Formada em Biologia pela Universidade de São Paulo, com mestrado em Imunologia pela USP, doutorado sanduíche pela USP e Universidade Yale, nos Estados Unidos, e pós-doutorado pela Universidade de Cardiff, no Reino Unido, Denise fez importantes contribuições para as áreas de imunologia e toxinologia e, mesmo assim, se surpreendeu ao ser indicada a cargos antes nunca dados a uma mulher. Ela se tornou a primeira mulher editora-chefe das revistas Toxicon e Toxicon X, que são referência na área de Toxinologia, e a segunda mulher eleita presidente da Sociedade Internacional de Toxinologia (IST, na sigla em inglês). Surpresa com as nomeações, ela pensou em não aceitar os cargos, o primeiro anunciado em 2022 e o segundo com início de gestão em 2024.

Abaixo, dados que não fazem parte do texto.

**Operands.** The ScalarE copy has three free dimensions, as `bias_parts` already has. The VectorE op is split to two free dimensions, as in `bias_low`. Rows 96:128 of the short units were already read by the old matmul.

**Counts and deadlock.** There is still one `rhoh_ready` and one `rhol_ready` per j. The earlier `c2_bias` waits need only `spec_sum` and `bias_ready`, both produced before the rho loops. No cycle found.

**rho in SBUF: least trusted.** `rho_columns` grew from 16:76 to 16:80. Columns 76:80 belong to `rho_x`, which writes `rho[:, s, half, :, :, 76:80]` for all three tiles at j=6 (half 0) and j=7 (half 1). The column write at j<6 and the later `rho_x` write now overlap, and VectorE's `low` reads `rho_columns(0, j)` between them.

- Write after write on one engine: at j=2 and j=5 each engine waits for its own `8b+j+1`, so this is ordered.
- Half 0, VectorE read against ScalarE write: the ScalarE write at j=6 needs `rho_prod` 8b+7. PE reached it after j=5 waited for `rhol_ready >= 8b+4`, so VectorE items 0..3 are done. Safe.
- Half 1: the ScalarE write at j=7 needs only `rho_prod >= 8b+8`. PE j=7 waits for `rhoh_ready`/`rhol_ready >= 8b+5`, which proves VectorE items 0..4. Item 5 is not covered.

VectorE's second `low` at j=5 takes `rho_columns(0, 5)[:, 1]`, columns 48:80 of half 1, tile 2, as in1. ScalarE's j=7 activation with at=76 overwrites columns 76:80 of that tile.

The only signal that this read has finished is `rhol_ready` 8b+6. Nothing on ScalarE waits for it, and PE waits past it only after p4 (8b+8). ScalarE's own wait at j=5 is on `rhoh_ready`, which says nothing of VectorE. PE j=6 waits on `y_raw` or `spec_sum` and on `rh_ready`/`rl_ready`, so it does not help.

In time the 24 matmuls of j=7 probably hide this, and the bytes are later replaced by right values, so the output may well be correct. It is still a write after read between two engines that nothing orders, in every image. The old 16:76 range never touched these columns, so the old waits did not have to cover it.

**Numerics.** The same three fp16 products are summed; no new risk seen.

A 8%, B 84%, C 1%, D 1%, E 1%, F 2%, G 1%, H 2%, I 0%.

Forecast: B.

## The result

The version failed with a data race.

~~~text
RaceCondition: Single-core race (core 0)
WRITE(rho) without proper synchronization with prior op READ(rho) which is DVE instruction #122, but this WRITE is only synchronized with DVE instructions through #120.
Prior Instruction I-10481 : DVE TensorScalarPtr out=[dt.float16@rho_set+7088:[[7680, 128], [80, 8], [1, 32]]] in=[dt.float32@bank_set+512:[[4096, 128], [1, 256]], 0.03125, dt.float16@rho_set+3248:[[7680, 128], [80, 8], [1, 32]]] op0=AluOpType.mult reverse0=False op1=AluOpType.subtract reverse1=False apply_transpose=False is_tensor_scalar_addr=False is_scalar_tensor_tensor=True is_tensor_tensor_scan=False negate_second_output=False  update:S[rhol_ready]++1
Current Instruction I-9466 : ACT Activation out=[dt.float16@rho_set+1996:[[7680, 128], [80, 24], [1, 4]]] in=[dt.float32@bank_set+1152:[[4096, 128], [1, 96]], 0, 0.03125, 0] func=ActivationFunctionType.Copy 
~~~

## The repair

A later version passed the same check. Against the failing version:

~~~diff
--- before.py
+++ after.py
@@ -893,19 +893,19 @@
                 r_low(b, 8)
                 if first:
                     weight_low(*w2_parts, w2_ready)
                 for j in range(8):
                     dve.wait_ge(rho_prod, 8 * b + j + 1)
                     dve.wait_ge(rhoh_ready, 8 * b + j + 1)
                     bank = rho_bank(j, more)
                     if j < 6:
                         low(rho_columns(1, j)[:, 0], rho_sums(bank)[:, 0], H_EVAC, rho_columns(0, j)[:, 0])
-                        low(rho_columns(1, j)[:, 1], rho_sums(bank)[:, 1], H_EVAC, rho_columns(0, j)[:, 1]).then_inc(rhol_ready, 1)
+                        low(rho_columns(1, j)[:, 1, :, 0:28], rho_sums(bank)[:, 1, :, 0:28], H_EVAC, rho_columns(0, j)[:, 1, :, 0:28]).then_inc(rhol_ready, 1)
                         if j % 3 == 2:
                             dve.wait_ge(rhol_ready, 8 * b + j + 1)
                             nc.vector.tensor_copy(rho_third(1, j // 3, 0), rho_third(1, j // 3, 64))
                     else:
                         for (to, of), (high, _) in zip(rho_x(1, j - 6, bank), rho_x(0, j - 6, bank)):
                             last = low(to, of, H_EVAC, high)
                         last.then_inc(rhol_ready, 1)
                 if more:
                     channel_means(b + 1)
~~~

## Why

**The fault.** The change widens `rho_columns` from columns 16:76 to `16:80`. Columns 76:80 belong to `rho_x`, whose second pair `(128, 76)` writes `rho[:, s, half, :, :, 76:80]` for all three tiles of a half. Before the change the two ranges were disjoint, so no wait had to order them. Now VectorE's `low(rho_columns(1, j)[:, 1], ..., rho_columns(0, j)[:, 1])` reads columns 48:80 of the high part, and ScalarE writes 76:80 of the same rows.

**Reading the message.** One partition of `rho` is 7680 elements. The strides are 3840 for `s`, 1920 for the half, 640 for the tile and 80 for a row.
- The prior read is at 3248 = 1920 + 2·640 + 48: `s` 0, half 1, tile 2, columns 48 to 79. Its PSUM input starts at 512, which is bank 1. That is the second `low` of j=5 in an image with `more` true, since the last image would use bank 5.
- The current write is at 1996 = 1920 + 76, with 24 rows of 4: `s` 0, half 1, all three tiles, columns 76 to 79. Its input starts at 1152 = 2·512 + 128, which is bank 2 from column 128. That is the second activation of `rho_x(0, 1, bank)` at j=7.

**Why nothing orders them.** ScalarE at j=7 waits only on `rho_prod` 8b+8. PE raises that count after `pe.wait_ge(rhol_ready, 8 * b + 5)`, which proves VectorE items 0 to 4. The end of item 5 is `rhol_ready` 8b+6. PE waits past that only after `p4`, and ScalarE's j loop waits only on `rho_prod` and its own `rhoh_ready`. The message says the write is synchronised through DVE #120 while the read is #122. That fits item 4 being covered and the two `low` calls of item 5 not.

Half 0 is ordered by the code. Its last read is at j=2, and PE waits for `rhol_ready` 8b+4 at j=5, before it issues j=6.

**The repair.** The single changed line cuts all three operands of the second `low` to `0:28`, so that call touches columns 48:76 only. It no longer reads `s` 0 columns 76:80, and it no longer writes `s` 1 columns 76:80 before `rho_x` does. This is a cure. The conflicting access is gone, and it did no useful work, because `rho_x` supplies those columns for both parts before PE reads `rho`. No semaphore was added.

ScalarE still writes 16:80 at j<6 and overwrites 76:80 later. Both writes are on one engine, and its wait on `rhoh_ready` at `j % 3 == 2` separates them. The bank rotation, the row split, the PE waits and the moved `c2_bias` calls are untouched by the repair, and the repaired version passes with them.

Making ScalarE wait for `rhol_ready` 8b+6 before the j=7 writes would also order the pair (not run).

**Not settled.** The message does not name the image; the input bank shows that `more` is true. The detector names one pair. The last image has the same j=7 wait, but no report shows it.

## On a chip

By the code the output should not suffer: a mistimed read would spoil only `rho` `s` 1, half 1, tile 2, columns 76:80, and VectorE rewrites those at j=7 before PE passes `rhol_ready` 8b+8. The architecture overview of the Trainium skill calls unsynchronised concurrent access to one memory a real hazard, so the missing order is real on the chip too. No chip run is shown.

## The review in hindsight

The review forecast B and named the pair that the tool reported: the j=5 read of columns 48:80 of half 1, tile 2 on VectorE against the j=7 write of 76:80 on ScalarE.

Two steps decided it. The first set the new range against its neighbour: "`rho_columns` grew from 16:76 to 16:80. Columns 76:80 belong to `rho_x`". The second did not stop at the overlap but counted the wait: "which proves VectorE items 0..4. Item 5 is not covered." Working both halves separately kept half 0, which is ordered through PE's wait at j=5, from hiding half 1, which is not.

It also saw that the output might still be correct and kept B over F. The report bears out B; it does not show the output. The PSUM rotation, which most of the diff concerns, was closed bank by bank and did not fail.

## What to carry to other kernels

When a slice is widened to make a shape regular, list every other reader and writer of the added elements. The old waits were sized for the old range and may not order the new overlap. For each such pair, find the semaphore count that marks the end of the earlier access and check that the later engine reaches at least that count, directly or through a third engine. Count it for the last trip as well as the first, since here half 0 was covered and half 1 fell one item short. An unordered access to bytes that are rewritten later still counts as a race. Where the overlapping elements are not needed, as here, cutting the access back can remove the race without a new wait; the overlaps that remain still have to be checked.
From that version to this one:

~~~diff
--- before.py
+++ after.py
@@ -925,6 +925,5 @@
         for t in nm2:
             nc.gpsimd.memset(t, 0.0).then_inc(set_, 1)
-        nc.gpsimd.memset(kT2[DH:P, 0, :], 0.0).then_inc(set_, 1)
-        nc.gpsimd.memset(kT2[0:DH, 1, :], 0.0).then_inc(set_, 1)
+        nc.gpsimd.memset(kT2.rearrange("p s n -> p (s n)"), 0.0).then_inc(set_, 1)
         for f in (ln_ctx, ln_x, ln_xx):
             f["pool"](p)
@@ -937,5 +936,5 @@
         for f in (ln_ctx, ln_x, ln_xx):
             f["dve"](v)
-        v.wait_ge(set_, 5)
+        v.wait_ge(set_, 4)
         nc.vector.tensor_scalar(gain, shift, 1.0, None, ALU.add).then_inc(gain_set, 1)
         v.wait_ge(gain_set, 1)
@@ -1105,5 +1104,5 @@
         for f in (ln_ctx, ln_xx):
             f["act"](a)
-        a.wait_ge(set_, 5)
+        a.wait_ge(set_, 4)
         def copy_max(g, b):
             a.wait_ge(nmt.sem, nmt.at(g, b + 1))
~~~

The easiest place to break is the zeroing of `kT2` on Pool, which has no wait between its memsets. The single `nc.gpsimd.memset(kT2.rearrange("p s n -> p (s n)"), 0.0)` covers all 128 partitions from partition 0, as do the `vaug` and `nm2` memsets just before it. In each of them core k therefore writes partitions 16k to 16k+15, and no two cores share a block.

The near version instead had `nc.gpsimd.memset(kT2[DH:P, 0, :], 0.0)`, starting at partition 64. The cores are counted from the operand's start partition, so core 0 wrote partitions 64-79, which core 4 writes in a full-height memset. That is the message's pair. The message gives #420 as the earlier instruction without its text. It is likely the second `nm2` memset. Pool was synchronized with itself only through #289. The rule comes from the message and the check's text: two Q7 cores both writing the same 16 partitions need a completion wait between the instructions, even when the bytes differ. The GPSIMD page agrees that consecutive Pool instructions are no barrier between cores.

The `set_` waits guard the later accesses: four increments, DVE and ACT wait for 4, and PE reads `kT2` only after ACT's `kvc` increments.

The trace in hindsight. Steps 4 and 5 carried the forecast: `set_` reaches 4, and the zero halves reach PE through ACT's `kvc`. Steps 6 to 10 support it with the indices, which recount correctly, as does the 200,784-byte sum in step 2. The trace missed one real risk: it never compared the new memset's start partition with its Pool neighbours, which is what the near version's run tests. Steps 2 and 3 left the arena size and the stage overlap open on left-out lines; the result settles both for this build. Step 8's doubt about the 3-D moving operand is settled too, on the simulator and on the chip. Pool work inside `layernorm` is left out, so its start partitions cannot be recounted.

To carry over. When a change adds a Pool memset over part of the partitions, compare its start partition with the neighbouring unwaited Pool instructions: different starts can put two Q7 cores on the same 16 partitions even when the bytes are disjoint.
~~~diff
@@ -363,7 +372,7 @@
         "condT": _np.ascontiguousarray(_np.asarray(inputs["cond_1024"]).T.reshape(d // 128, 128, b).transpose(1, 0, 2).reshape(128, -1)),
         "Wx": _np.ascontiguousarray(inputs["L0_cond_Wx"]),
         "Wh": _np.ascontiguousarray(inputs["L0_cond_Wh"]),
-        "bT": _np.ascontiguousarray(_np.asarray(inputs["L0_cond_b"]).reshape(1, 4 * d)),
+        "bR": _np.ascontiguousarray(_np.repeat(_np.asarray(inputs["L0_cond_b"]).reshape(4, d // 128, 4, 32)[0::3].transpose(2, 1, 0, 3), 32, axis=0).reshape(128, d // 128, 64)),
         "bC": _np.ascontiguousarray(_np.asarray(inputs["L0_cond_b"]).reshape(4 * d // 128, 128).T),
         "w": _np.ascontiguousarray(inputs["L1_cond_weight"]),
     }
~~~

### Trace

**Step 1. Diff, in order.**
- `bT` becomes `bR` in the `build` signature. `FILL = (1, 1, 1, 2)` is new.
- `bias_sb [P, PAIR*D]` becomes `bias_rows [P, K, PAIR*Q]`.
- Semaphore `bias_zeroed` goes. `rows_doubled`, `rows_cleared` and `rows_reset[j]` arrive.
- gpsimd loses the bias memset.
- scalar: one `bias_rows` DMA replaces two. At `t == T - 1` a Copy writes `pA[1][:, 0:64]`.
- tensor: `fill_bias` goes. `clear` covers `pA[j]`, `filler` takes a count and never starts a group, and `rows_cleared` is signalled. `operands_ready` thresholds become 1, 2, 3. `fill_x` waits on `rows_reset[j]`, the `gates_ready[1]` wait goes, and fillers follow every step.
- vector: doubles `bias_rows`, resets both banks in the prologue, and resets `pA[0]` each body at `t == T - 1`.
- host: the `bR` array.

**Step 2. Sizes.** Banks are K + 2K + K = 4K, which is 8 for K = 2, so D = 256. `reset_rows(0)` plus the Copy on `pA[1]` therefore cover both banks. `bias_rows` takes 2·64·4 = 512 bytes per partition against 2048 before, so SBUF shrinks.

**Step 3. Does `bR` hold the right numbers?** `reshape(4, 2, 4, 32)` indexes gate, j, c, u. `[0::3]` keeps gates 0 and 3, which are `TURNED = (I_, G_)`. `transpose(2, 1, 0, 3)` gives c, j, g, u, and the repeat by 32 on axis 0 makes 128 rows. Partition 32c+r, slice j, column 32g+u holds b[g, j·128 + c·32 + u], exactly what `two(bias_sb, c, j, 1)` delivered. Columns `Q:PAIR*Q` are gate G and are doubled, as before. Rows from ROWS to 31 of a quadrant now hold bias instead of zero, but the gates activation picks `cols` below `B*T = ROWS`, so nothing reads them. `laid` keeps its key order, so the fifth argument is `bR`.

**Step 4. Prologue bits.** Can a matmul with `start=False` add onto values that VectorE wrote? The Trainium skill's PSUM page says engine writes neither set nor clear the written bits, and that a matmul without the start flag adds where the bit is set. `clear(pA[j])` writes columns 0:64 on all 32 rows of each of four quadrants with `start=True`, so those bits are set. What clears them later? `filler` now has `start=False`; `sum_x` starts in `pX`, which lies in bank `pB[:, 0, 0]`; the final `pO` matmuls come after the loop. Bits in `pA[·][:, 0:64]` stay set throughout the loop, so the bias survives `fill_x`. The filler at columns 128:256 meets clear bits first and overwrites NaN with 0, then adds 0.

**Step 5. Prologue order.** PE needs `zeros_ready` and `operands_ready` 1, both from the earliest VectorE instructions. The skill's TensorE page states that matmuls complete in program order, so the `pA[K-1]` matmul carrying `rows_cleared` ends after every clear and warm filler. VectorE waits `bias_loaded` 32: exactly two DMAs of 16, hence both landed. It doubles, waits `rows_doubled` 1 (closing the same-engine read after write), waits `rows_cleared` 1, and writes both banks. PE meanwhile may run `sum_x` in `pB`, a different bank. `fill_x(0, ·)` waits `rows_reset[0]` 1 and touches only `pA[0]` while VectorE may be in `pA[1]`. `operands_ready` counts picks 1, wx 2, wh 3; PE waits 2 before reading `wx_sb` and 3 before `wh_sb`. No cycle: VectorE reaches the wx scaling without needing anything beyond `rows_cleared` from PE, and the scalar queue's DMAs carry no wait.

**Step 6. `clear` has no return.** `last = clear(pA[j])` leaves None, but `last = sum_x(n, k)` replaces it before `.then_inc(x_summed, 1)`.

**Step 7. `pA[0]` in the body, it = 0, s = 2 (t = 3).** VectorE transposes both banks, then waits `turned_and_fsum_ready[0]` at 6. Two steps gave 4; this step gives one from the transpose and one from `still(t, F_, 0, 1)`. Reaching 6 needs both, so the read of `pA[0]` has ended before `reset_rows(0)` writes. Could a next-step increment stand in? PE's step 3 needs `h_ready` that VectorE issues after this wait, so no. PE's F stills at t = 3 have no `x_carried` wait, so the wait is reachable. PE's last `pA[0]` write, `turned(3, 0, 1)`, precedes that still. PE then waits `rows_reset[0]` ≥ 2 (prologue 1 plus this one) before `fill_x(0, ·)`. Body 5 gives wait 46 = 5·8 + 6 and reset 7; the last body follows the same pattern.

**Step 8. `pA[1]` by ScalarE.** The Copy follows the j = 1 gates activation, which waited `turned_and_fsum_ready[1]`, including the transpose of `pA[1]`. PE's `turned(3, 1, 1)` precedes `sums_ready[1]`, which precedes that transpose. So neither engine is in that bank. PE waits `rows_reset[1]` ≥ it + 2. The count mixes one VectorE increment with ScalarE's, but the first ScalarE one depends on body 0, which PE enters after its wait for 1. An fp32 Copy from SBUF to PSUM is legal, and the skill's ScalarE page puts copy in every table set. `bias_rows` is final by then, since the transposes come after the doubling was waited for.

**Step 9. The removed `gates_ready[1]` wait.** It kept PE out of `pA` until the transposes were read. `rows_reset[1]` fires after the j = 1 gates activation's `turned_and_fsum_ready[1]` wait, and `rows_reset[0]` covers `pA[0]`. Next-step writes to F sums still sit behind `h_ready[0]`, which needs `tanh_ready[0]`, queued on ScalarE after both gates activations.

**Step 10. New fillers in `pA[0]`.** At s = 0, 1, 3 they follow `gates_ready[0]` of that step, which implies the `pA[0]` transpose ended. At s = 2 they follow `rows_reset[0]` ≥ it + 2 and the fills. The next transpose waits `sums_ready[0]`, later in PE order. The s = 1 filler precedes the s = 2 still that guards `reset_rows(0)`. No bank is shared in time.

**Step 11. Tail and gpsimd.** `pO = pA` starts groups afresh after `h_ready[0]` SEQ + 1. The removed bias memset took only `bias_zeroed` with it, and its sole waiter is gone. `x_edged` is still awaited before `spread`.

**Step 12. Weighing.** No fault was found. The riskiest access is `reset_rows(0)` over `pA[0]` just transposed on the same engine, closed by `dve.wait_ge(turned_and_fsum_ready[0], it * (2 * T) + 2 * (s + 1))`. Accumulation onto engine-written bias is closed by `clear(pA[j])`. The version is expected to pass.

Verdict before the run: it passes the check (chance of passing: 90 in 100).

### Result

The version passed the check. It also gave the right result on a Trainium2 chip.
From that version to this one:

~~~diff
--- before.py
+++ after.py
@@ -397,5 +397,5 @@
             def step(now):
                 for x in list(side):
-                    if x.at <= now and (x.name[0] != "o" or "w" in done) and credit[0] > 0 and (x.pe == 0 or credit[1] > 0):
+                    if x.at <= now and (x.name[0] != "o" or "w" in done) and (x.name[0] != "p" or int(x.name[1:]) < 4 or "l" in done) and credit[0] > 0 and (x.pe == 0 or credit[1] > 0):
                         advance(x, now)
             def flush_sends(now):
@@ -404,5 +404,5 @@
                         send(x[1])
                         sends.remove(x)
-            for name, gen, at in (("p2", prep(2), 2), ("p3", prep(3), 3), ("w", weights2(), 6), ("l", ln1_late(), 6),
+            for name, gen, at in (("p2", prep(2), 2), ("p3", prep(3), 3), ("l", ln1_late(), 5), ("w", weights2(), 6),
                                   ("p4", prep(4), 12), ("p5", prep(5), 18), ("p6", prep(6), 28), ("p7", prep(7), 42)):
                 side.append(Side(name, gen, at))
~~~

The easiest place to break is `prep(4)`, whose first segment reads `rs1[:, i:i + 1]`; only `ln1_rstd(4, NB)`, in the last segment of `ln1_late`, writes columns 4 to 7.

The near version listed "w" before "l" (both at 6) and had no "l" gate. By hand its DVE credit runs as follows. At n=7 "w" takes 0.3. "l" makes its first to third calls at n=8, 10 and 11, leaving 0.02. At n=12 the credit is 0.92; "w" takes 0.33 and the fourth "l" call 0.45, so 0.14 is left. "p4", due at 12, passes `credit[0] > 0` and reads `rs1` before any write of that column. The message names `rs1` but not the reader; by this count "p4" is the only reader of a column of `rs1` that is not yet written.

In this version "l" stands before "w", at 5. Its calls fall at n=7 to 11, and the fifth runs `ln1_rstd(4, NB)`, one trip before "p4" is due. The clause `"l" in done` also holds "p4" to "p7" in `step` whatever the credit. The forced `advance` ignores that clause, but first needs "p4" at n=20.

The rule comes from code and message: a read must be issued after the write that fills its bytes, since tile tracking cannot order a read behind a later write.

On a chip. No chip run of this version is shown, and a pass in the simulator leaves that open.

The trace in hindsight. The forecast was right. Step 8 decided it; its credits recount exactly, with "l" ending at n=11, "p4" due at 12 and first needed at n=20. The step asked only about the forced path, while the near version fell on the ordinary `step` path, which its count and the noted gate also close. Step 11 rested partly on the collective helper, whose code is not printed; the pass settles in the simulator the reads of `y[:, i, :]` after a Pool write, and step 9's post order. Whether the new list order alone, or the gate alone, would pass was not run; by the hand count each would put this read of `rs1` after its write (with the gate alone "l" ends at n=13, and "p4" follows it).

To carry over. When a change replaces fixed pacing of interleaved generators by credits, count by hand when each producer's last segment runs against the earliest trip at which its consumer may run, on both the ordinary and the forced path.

“Pelo estágio da carreira em que estou, pensei em não aceitar o convite de editora-chefe, mas entendi que havia um legado a deixar: mostrar para outras mulheres ‘que é possível, que alguém no mundo vai entender que você tem competência e que pode contribuir com alguma coisa’”, pondera.

Quando veio o resultado da eleição da IST, Denise hesitou, embora houvesse se candidatado a pedido de colegas. Além de ter se tornado a segunda mulher a alçar o posto, se tornara a primeira pessoa da América Latina naquela posição.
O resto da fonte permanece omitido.